■ BRIEF
Your job is to reproduce all of the data exactly.

■ INFORMATION PROVIDED
((

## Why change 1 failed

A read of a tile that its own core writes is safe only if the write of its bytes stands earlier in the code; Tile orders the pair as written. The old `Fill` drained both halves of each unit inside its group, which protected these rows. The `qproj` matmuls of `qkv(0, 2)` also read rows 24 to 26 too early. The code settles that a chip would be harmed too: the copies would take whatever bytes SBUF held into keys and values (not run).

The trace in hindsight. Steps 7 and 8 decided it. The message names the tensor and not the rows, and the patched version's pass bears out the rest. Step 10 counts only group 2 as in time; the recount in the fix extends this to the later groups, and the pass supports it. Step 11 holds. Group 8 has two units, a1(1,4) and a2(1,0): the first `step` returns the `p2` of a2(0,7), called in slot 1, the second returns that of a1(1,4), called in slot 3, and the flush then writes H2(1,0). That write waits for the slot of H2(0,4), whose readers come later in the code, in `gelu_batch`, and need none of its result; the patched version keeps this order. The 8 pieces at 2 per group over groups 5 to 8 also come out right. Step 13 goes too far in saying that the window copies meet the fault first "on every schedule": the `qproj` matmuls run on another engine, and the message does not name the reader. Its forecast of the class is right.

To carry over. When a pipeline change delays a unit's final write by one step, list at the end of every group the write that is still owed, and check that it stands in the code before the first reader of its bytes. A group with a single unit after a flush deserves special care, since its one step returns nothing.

))

■ COMPLETED EXERCISE
## Why change 1 failed

A read of a tile that its own core writes is safe only if the write of its bytes stands earlier in the code; Tile orders the pair as written. The old `Fill` drained both halves of each unit inside its group, which protected these rows. The `qproj` matmuls of `qkv(0, 2)` also read rows 24 to 26 too early. The code settles that a chip would be harmed too: the copies would take whatever bytes SBUF held into keys and values (not run).

The trace in hindsight. Steps 7 and 8 decided it. The message names the tensor and not the rows, and the patched version's pass bears out the rest. Step 10 counts only group 2 as in time; the recount in the fix extends this to the later groups, and the pass supports it. Step 11 holds. Group 8 has two units, a1(1,4) and a2(1,0): the first `step` returns the `p2` of a2(0,7), called in slot 1, the second returns that of a1(1,4), called in slot 3, and the flush then writes H2(1,0). That write waits for the slot of H2(0,4), whose readers come later in the code, in `gelu_batch`, and need none of its result; the patched version keeps this order. The 8 pieces at 2 per group over groups 5 to 8 also come out right. Step 13 goes too far in saying that the window copies meet the fault first "on every schedule": the `qproj` matmuls run on another engine, and the message does not name the reader. Its forecast of the class is right.

To carry over. When a pipeline change delays a unit's final write by one step, list at the end of every group the write that is still owed, and check that it stands in the code before the first reader of its bytes. A group with a single unit after a flush deserves special care, since its one step returns nothing.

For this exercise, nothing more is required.